Steve Chu. UMBC 2012, Economics. Steve was born in Baltimore County, Maryland, and eventually settled in Montgomery County with his Taiwanese parents. Although his father is a chef, he discouraged Chu from following the same path. As he studied economics at the University of Maryland Baltimore County, Chu realized that his dream was to open his own restaurant. While volunteering with Habitat for Humanity, he met his future business partner Ephrem Abebe. After graduation, Chu learned on the job in the kitchen and on the floor at Petit Louis Bistro working for Chef Ben Lefenfeld. He also worked for Harold Dieterle at Kin Shop as a line cook and spent summers helping out at his family’s restaurant, Jumbo Seafood. In 2014, Yesupriya, Abebe, and Chu opened Ekiben, an Asian fusion fast-casual stand in a farmers market. In 2016, Ekiben moved into a brick-and-mortar space in the Fell’s Point neighborhood of Baltimore City. Chu’s goal with the cuisine of Ekiben is to create a space for anyone, from any demographic, to try something different. In Baltimore, a city deeply divided along economic and racial lines, Chu aims to make everyone feel welcome “one bun at a time.” In 2017, Travel & Leisure named Ekiben the best place to get a sandwich in Maryland. In 2018, Eater nominated Chu as a semifinalist for their Young Gun Awards. Chu is also involved in Youth Works, a summer program for teens in Baltimore that provides job training and mentorship. He has more concepts in the pipeline for the Charm City—with different food but the same community-oriented ethos.

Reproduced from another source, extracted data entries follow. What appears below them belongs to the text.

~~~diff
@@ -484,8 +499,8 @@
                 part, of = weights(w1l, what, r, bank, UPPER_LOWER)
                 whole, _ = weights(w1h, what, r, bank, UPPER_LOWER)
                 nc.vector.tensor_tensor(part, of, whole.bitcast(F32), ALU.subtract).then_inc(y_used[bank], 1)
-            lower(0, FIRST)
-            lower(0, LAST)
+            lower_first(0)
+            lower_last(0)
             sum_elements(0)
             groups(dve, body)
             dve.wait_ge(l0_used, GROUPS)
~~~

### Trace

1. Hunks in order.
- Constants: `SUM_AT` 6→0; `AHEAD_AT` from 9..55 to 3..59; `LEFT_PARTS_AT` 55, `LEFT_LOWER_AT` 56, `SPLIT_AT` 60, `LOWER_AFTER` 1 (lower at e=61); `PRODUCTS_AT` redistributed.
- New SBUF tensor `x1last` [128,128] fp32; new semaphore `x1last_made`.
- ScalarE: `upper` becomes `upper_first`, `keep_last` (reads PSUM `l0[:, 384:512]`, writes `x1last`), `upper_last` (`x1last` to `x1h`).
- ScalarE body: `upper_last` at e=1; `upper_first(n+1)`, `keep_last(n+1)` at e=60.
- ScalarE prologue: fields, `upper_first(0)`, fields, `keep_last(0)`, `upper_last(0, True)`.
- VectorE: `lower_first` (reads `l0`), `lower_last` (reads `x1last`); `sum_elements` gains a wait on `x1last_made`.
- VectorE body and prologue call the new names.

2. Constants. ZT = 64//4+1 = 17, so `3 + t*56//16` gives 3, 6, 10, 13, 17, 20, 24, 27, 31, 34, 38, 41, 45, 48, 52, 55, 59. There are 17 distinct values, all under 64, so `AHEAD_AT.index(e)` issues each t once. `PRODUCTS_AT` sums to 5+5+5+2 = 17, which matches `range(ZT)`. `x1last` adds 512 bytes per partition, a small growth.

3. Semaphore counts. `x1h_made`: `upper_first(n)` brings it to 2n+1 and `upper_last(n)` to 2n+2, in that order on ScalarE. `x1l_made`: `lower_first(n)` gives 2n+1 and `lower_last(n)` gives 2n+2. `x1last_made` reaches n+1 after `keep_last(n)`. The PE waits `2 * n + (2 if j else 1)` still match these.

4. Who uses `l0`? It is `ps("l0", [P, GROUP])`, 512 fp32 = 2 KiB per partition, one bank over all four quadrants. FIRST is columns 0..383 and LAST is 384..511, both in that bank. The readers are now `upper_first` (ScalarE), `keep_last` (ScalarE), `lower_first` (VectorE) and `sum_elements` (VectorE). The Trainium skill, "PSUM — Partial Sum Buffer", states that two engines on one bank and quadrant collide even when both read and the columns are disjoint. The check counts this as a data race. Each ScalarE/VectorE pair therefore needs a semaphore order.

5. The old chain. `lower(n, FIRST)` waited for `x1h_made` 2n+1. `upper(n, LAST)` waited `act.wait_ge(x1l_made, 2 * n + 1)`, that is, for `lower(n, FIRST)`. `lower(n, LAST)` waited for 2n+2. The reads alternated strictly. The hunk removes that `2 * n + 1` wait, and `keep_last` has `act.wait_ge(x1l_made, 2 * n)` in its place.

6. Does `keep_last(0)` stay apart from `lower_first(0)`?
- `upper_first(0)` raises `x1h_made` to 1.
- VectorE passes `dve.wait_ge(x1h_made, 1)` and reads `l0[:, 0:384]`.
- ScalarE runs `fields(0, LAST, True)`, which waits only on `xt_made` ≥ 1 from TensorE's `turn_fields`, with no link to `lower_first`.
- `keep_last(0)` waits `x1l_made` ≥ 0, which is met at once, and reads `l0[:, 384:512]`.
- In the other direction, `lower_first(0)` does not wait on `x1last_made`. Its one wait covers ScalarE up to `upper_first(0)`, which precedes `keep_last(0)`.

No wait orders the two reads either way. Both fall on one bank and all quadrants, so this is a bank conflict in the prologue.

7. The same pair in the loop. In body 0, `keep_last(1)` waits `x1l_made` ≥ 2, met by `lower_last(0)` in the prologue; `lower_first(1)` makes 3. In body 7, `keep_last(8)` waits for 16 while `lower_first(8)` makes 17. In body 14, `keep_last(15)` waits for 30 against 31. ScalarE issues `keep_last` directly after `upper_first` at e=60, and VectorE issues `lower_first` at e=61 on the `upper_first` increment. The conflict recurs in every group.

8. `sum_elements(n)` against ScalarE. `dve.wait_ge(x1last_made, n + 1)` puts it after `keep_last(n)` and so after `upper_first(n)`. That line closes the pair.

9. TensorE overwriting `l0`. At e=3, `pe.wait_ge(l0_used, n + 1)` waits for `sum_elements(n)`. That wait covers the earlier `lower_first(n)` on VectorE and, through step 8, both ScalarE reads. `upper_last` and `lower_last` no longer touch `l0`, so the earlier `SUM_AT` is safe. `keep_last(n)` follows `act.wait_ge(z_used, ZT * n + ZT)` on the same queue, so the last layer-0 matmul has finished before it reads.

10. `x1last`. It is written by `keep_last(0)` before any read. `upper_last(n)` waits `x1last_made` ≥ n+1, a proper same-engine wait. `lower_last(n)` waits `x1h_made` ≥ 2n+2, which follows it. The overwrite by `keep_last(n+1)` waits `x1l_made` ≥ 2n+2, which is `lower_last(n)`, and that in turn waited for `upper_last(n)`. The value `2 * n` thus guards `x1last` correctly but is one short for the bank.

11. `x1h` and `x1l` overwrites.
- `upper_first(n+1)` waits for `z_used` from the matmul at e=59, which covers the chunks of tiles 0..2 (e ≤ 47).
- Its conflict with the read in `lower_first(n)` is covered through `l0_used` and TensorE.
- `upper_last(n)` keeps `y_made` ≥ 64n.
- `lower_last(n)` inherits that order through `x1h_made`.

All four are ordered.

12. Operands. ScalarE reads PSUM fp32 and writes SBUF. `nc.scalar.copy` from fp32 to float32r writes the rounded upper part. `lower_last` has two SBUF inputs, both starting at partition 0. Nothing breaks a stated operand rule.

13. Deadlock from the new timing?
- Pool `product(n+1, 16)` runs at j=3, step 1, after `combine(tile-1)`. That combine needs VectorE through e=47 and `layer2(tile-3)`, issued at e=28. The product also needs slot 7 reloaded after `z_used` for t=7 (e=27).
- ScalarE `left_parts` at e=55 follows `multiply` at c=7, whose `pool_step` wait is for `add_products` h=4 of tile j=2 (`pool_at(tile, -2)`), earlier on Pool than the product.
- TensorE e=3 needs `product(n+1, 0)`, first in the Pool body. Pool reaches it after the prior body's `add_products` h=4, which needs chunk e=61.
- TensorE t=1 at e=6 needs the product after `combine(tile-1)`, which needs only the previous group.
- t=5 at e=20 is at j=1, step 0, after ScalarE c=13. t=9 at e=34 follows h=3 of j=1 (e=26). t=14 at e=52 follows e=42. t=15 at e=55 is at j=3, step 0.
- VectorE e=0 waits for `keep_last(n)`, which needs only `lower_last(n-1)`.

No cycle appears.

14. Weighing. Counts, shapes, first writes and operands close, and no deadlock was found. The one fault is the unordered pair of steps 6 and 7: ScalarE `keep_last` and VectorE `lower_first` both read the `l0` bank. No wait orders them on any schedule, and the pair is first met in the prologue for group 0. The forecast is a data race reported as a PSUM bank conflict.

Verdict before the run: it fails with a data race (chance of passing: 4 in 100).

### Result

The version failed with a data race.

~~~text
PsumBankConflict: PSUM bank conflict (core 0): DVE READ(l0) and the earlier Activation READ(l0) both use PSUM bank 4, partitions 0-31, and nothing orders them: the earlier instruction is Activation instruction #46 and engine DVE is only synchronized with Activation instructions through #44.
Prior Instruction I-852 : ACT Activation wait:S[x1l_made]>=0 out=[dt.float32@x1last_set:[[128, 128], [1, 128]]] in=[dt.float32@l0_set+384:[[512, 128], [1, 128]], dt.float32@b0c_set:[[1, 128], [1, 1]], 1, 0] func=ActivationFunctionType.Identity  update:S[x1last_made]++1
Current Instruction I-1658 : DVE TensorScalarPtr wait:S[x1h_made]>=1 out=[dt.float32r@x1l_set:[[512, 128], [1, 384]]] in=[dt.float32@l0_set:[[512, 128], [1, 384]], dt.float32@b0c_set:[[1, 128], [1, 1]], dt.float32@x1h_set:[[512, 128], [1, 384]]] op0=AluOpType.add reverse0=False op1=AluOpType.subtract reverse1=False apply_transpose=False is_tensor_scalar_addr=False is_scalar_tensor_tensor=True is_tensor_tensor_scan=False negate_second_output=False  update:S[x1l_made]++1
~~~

Ephrem Abebe. UMBC 2013, Information Systems. Ephrem was born in Ethiopia and came to the US with his family at the age of 11. After finishing high school in southwest Virginia and deciding to attendVirginia tech, he ended up on UMBC Campus to visit a friend. Subsequently, he enrolled in classes at UMBC solely “because the campus is beautiful.” Ephrem met Steve Chu and Nikhil Yesupriya while building houses for Habitat for Humanity. A couple of years after graduation they decided to stay in Baltimore and start Ekiben. Ephrem currently resides in Baltimore County.